Currently, the primary application targets individuals who are unable to speak or type. However, in the future, as brain signals increasingly serve as the control factor for electrical devices, the potential applications will expand to encompass a broader range of scenarios.
Research area – Human-Computer Interaction
How can MT and PE help literature cross borders and reach wider audiences: A Case Study
Vilelmini Sosoni Ionian University
Researchers studied the usability and creativity of machine translation (MT) in literary texts focusing on translators’ perceptions and readers’ response. But what do authors think? Is post-editing of MT output an answer to having more literature translated especially from lesser-used languages into dominant languages? The study seeks to answer this question by focusing on the book Tango in Blue Nights (2024), a flash story collection about love written by Vassilis Manoussakis, a Greek author, researcher and translator. The book is translated from Greek into English using Translated’s ModernMT system and is then post-edited by 2nd year Modern Greek students at Boston University who are native English speakers and have near native capacity in Greek. They follow detailed PE guidelines developed for literary texts by the researchers.
The author analyses the post-edited version and establishes whether it is fit for publication and how it can be improved. A stylometric analysis is conducted. The study is the first of its kind and wishes to showcase the importance of MT for the dissemination of literature written in lesser-used languages and provide a post-editing protocol for the translation of literary texts.

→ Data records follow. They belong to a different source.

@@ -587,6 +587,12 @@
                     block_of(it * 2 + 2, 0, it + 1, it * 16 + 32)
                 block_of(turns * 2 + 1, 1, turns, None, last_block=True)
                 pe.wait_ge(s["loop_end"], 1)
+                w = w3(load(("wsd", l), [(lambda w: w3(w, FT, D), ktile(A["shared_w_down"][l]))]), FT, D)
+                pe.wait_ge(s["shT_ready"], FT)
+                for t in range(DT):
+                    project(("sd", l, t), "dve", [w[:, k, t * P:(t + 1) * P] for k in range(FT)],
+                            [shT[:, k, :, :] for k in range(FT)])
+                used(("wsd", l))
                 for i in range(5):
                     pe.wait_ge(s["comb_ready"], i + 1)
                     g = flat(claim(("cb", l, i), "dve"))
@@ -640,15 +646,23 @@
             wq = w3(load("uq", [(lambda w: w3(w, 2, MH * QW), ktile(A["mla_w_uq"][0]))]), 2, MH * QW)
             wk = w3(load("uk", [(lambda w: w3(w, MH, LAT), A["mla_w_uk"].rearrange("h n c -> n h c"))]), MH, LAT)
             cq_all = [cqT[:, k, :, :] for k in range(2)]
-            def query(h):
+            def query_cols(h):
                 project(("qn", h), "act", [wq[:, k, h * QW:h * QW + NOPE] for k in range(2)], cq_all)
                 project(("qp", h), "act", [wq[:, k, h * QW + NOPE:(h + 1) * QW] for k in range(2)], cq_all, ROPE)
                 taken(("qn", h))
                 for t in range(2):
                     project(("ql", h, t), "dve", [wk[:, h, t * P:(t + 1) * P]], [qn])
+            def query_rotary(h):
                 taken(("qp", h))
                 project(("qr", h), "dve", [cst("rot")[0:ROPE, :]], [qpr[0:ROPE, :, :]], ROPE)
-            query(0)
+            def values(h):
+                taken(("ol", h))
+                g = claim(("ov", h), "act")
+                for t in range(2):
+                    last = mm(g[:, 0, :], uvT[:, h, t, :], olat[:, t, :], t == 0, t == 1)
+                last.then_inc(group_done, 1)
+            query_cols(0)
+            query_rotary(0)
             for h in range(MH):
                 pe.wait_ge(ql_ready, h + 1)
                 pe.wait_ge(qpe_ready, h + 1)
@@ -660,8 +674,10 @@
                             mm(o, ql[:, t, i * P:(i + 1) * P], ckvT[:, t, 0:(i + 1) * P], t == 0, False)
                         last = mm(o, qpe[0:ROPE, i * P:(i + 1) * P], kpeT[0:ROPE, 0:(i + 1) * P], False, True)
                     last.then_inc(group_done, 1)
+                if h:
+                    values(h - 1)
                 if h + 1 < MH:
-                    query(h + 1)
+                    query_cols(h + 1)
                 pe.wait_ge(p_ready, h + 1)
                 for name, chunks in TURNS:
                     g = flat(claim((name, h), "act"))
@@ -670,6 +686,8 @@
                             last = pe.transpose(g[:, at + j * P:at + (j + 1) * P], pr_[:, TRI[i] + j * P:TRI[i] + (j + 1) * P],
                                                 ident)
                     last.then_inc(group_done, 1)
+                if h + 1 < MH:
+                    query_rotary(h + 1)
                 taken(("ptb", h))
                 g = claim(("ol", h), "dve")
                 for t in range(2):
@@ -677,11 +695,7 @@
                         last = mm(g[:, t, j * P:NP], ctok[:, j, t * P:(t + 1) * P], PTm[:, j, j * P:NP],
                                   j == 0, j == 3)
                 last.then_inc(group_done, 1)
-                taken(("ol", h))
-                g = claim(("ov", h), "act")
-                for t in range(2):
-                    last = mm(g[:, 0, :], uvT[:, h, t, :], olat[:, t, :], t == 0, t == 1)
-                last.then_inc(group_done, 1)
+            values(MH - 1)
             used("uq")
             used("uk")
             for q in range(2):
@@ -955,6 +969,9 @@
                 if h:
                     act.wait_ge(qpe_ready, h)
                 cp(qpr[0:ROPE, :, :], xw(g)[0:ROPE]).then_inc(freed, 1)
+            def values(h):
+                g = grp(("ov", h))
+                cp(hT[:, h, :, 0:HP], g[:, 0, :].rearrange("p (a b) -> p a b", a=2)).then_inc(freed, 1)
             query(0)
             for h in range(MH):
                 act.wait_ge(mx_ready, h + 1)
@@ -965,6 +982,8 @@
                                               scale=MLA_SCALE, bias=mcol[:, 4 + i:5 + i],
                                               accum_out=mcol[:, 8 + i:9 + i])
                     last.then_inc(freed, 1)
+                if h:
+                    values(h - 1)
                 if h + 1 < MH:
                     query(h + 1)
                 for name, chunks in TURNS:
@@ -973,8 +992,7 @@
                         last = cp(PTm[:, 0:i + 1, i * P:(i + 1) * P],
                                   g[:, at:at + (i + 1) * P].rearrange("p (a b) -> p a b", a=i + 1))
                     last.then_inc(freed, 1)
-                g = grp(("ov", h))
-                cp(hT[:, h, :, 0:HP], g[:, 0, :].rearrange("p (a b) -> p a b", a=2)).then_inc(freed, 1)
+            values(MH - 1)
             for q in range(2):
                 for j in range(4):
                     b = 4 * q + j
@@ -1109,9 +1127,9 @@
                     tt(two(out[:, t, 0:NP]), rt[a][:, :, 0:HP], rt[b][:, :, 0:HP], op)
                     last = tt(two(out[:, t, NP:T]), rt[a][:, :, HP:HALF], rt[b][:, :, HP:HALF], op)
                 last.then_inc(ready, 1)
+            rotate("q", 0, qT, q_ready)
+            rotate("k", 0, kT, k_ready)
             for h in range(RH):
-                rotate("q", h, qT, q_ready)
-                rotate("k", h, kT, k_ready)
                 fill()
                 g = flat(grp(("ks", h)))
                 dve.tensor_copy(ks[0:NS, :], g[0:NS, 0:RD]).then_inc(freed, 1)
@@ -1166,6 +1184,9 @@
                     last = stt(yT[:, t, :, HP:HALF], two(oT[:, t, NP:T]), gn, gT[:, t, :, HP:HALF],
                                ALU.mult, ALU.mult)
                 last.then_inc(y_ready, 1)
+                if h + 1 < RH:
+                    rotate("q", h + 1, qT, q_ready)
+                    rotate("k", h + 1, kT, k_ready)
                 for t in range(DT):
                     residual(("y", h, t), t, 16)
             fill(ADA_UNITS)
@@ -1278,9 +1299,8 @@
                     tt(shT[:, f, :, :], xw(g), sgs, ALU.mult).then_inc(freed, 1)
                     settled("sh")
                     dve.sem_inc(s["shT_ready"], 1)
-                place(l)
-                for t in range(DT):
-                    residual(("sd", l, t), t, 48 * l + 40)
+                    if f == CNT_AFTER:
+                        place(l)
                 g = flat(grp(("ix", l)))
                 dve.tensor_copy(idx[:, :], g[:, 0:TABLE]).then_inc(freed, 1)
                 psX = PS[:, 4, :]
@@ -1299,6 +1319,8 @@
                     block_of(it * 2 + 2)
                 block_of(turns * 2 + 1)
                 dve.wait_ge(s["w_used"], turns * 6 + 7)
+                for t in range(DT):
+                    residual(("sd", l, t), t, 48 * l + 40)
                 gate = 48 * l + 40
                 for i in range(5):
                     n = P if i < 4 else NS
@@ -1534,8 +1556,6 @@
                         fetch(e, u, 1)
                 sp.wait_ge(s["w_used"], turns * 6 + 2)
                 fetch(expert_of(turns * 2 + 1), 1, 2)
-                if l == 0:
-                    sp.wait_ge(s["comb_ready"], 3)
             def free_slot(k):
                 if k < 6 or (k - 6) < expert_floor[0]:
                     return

Research area – Machine learning algorithms for translation
Language Models Are More Than Classifiers: Rethinking Interpretability in the Presence of Intrinsic Uncertainty
Julius Cheng Univesity of Cambridge
Language translation is an intrinsically ambiguous task, where one sentence has many possible translations. This fact, combined with the practice of training neural language models (LMs) with large bitext corpora, leads to the well-documented phenomenon that these models allocate probability mass to many semantically similar yet lexically diverse sentences. Consequently, decoding objectives like minimum Bayes risk (MBR), which aggregate information across the entire output distribution, produce higher quality outputs than beam search.

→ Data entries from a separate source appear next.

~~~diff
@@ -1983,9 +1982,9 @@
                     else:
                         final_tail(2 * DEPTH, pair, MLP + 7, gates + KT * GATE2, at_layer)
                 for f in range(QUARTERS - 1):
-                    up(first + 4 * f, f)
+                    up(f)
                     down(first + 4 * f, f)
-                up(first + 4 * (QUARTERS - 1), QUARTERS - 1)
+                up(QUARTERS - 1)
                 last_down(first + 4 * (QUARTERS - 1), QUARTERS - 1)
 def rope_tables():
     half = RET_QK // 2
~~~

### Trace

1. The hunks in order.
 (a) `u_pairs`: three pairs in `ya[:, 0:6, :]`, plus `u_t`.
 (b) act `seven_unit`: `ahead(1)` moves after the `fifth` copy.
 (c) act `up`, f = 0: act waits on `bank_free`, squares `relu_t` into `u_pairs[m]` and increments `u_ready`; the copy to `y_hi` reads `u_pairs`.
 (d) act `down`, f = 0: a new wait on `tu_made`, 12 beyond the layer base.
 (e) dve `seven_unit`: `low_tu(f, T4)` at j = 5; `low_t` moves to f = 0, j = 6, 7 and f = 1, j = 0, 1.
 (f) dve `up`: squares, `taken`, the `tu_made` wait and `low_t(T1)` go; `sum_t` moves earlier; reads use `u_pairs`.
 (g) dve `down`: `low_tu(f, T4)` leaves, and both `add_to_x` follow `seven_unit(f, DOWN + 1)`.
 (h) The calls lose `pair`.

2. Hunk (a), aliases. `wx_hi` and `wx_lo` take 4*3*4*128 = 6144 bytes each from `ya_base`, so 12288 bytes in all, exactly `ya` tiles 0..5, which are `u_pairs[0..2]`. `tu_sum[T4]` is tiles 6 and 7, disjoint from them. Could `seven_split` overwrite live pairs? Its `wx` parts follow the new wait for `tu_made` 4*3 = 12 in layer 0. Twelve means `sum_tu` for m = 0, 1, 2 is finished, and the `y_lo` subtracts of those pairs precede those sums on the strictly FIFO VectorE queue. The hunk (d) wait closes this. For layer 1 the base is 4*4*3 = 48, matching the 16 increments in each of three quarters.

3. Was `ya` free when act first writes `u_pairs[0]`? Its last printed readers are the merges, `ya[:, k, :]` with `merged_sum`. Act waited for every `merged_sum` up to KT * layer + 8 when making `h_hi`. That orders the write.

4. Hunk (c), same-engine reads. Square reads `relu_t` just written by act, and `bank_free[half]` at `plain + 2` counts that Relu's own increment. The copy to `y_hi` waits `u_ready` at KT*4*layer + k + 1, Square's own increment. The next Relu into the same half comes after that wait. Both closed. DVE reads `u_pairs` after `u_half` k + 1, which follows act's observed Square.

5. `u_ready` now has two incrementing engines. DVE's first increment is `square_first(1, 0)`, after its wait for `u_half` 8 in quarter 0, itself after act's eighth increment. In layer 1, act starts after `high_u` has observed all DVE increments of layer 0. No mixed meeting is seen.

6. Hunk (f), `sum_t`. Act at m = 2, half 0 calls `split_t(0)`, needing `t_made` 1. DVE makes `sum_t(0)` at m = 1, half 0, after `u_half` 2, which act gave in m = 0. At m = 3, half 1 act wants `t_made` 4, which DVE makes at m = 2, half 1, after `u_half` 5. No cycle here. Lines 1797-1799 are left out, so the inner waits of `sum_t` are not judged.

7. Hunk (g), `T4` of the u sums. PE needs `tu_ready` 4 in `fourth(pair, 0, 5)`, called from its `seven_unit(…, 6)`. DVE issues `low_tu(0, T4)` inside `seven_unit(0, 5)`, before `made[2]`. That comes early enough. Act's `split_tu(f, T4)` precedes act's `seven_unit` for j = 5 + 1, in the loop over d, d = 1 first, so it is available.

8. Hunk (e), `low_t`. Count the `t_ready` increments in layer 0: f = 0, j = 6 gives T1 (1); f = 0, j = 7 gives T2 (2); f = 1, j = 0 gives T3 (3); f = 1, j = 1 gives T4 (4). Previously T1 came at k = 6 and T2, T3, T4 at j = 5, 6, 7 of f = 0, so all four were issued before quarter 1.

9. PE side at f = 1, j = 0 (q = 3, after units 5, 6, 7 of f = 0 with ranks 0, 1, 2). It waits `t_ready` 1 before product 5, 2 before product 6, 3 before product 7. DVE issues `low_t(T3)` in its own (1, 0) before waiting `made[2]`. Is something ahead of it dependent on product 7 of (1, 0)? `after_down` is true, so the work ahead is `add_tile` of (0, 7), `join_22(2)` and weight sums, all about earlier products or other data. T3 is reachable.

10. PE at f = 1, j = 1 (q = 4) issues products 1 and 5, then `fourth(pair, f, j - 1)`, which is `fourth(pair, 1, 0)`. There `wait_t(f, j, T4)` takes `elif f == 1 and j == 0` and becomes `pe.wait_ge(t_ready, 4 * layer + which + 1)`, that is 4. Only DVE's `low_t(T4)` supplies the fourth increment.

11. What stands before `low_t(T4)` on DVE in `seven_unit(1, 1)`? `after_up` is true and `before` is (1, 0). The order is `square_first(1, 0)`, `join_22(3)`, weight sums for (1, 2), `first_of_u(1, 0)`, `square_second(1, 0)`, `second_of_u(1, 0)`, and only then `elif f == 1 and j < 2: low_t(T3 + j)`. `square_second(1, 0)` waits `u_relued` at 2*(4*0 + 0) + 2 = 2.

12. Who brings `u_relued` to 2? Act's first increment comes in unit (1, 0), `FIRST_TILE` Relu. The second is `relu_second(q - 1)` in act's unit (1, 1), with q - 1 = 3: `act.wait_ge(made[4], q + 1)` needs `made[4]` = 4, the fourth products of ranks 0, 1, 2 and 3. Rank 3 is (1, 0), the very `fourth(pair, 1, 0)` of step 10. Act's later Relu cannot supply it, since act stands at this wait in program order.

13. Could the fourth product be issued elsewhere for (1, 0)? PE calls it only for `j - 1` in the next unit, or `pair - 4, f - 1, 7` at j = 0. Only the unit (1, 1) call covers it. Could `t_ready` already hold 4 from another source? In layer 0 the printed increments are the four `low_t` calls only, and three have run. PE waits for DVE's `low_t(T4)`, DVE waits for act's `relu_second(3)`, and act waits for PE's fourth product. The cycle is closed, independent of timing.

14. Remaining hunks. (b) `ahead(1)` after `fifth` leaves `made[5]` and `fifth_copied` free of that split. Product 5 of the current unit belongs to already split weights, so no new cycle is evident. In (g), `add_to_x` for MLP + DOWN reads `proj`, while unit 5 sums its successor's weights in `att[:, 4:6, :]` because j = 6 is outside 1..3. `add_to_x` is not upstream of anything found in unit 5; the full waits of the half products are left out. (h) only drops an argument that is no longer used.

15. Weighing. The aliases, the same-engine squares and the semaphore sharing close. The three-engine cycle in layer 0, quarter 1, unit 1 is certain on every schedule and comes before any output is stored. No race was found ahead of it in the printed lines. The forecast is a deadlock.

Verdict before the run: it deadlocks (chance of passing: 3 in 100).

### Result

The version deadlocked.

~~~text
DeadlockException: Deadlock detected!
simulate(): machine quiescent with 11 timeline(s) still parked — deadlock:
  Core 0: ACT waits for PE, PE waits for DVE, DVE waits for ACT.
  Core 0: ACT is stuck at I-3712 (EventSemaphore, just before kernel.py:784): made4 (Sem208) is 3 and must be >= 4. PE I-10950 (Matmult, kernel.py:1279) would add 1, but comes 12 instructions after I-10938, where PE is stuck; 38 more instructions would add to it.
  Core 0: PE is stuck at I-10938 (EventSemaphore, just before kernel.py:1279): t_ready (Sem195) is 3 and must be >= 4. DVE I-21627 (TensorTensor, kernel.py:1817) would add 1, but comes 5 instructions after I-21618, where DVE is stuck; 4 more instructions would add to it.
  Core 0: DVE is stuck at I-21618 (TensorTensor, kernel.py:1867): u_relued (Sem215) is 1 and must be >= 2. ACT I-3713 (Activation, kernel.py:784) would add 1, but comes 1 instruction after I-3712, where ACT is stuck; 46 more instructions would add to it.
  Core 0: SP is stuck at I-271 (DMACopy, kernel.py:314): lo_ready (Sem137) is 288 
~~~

Research on interpretability and explainability for natural language generation (NLG) has thus far almost exclusively focused on generating explanations for a single prediction, yet LMs have many plausible high probability predictions. Julius’s team proposes to to adapt interpretability to this context by asking the question, “do similar predictions have similar explanations?” they will answer this by comparing explanations generated by interpretability methods such as attention-based interpretability, layerwise relevance propagation, and gradient-based attribution across predictions.
The goal of this project is to advance research in interpretability for NLG, deepen our understanding of the generalization capabilities of LMs, as well as develop new methods for MBR decoding.